Following the zero-COVID turnaround, there was central silence until February, when Xi’s role was portrayed as visionary and the Chinese Communist Party (CCP) united behind the new policy direction. That was more than three months after the decisions were taken, and they were then announced by the health authorities rather than by Xi himself.

5 February
China’s ultra-fast economic recovery
The country’s reopening will boost global growth, perhaps uncomfortably
(Foreign Affairs) China is opening up after three years of strict “zero COVID” policies that dampened growth in the world’s second-largest economy. From punitive lockdowns to supply chain disruptions to a worsening demographic crisis, China’s economic outlook has weakened, even as Chinese officials assert that the country is back in business.
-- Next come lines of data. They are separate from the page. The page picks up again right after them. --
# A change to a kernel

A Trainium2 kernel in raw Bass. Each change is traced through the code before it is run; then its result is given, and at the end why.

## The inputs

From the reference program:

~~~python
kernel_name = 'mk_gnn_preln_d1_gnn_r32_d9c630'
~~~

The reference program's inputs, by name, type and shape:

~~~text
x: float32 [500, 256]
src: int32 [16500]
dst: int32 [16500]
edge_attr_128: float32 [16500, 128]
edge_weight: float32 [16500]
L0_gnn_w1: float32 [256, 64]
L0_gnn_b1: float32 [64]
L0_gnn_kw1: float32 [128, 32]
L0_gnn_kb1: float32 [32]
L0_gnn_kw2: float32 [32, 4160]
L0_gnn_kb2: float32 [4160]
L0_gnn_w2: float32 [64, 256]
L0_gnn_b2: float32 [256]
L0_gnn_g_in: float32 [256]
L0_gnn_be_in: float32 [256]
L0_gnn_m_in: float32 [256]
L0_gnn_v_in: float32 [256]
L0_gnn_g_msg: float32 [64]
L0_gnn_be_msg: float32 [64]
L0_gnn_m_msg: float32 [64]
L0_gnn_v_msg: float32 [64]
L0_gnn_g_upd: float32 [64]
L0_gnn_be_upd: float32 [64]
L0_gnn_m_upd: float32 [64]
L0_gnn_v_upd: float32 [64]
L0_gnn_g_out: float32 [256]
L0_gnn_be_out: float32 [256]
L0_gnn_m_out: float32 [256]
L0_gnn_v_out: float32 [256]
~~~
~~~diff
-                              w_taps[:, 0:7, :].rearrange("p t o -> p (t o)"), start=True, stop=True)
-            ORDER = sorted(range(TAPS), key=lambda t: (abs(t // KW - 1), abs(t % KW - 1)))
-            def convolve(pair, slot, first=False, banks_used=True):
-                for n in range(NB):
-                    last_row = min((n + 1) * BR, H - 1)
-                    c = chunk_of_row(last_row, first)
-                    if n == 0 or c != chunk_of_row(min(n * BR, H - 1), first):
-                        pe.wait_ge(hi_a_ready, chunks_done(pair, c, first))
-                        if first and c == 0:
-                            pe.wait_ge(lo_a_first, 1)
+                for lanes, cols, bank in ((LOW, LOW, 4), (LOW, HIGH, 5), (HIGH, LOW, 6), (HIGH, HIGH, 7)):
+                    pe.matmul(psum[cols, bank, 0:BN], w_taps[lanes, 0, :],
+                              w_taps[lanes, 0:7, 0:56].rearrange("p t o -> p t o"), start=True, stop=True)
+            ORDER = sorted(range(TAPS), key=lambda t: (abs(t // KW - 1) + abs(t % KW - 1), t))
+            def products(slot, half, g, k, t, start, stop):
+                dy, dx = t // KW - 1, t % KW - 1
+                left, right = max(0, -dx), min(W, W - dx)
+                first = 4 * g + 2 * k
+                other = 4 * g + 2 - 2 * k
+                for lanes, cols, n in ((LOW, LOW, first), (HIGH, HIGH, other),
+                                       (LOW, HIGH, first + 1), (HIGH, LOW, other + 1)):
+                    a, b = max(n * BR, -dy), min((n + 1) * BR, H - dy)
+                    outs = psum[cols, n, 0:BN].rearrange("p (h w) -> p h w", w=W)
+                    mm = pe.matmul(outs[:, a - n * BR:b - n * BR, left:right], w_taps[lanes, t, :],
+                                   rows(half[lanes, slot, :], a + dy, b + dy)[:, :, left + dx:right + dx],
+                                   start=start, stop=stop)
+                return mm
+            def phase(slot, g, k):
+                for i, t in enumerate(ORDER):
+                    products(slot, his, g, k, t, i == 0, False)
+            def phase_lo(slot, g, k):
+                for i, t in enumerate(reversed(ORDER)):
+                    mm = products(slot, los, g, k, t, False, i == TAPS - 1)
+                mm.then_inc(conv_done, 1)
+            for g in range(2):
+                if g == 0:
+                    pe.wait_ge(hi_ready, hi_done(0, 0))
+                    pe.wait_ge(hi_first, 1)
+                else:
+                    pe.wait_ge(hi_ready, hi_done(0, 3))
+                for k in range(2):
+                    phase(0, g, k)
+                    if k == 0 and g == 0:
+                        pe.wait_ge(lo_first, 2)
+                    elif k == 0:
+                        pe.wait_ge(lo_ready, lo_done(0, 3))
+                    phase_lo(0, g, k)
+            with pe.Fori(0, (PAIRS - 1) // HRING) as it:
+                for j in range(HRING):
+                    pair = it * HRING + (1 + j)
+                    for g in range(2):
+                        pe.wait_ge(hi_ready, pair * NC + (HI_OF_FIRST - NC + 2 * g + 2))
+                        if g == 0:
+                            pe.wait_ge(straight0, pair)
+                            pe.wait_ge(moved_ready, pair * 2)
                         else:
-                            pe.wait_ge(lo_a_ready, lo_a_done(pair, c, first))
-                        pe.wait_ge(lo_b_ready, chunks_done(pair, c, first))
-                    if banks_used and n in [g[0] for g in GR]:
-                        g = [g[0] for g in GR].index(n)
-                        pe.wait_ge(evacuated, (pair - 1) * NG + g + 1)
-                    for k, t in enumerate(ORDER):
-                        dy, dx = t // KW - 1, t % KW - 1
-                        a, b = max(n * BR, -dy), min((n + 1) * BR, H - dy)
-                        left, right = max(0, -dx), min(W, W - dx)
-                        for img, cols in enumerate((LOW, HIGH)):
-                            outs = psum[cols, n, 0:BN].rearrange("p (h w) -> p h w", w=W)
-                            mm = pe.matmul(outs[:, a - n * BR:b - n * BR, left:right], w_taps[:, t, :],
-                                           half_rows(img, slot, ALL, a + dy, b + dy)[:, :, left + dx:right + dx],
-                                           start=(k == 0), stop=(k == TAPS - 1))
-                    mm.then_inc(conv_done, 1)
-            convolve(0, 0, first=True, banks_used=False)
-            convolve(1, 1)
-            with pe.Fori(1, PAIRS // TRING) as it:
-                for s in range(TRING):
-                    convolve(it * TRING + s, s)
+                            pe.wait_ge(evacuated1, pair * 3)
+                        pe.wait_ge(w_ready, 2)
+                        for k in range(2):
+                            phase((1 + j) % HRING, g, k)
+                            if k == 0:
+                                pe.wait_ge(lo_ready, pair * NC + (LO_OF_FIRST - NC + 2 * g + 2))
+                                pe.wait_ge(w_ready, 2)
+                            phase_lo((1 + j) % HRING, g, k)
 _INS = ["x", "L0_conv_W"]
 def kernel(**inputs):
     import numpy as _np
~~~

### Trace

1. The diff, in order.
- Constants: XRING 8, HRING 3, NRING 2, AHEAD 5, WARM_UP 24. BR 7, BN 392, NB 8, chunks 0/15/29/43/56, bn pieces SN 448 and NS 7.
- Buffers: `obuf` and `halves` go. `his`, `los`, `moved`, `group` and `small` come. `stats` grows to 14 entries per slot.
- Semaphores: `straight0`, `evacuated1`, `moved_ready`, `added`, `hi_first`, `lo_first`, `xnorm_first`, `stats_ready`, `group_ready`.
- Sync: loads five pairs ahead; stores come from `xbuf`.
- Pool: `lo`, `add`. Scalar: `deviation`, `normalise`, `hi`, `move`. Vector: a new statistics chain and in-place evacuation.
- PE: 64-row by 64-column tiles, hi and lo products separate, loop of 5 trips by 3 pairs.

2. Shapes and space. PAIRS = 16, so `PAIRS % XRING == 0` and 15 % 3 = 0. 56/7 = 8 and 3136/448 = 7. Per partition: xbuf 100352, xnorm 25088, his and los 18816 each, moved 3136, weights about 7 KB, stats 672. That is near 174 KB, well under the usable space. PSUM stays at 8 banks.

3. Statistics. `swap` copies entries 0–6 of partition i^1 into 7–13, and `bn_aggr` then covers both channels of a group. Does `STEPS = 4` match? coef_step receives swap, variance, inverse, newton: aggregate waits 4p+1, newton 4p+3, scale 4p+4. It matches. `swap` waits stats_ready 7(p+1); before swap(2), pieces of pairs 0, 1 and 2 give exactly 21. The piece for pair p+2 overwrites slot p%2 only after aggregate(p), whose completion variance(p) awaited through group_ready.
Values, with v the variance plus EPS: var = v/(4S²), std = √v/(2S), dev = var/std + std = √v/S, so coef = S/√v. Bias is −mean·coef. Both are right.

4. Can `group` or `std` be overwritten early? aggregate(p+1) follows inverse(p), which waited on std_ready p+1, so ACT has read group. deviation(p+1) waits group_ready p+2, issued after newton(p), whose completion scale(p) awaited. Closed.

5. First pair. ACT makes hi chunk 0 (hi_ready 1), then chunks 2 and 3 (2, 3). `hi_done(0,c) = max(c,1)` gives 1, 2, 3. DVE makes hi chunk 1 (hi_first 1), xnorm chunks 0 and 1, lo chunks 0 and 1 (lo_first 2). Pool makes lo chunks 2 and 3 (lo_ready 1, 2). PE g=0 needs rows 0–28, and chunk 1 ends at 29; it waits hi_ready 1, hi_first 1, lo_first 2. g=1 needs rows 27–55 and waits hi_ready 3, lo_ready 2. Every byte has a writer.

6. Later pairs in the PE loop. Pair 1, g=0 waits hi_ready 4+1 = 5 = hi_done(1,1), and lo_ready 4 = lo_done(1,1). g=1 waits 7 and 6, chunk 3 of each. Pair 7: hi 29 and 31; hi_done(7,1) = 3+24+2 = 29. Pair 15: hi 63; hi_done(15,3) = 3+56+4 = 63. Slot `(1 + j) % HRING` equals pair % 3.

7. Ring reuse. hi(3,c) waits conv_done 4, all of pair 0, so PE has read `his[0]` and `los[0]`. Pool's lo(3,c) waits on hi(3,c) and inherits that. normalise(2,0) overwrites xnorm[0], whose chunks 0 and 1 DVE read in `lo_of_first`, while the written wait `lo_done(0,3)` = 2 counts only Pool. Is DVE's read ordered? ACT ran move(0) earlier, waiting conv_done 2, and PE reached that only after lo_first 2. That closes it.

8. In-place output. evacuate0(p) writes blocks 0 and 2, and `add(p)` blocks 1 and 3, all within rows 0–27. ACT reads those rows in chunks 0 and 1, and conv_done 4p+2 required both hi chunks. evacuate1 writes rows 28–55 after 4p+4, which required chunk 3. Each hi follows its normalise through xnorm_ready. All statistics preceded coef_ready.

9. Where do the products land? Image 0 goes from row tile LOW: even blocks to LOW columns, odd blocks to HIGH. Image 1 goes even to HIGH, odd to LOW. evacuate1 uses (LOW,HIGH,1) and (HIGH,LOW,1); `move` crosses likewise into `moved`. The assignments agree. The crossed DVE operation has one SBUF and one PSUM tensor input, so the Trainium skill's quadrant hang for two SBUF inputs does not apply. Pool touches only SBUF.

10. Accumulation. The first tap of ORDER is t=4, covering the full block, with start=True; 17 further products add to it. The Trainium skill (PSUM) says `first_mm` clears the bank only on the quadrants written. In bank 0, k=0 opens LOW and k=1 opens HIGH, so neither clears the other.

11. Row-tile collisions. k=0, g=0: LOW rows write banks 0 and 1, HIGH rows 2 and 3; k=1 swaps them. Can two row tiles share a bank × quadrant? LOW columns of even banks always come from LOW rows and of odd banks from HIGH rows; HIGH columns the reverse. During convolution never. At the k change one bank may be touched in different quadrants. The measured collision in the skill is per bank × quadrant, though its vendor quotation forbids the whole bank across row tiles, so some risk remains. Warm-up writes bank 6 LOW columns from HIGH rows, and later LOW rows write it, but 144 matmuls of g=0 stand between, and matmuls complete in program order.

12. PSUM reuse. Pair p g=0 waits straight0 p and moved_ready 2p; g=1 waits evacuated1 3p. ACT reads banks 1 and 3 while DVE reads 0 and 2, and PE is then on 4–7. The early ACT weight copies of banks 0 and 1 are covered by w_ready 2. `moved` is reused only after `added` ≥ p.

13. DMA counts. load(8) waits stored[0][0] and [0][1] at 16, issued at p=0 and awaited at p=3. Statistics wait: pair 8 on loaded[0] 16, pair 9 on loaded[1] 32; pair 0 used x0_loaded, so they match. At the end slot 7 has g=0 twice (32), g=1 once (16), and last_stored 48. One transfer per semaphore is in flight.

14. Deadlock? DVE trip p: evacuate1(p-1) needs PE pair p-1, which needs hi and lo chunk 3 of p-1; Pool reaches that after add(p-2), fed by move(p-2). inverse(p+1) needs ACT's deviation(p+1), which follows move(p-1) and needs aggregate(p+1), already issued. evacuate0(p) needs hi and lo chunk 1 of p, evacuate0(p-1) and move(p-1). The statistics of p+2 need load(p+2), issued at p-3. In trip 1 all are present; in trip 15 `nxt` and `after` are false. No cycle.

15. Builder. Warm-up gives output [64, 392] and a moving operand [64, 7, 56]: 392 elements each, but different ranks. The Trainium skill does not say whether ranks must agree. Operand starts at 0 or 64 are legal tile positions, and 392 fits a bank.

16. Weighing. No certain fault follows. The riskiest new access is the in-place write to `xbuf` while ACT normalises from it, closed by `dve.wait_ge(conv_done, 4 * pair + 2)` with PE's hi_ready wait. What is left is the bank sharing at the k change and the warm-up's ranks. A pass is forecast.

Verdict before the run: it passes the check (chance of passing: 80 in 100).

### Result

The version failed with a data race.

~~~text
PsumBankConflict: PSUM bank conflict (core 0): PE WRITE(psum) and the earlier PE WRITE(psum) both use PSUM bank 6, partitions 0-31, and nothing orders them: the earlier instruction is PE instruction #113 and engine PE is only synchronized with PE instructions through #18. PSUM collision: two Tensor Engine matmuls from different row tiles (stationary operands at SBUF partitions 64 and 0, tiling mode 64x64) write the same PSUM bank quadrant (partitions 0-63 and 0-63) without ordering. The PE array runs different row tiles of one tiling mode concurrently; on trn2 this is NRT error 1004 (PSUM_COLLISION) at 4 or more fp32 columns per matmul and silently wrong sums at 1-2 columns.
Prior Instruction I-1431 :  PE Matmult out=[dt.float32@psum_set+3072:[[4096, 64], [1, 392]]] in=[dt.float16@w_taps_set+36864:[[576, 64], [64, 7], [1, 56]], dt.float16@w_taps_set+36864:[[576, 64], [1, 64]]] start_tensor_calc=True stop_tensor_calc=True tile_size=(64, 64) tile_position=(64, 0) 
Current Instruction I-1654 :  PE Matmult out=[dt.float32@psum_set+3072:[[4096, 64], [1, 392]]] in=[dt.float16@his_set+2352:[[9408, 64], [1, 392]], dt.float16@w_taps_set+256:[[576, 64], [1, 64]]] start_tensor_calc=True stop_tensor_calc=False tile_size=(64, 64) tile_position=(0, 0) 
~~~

But China’s current economic uncertainties are deeply rooted in the country’s unbalanced economic model, Michael Pettis warns (in this piece from October 2022). (How China Trapped Itself The CCP’s Economic Model Has Left It With Only Bad Choices) Having relied on a high-investment, debt-fueled development strategy for decades, China is now in an economic predicament of its own making—and regardless of how Beijing proceeds, Pettis predicts, “Chinese growth will slow sharply, and the way in which it does will have profound consequences for the country, the CCP, and the global economy.”

17 January
China Returns to Davos With Clear Message: We’re Open for Business
Emerging from coronavirus lockdown to a world changed by the war in Ukraine, China sought to convey reassurance about its economic health.

5 January
How China’s reopening will disrupt the world economy
A tale of death, growth and inflation
(The Economist) For the better part of three years—1,016 days to be exact—China will have been closed to the world. …  So when the country opens its borders on January 8th, abandoning the last remnants of its “zero-covid” policy, the renewal of commercial, intellectual and cultural contact will have huge consequences, mostly benign.
But eventually something resembling normality will return. The revival of commercial, intellectual and cultural contact with China should be welcomed. But its post-covid economic recovery will be hugely disruptive for the global economy, pushing up the price of oil, gas and other commodities, stoking inflation and forcing central banks to keep monetary policy tighter for longer.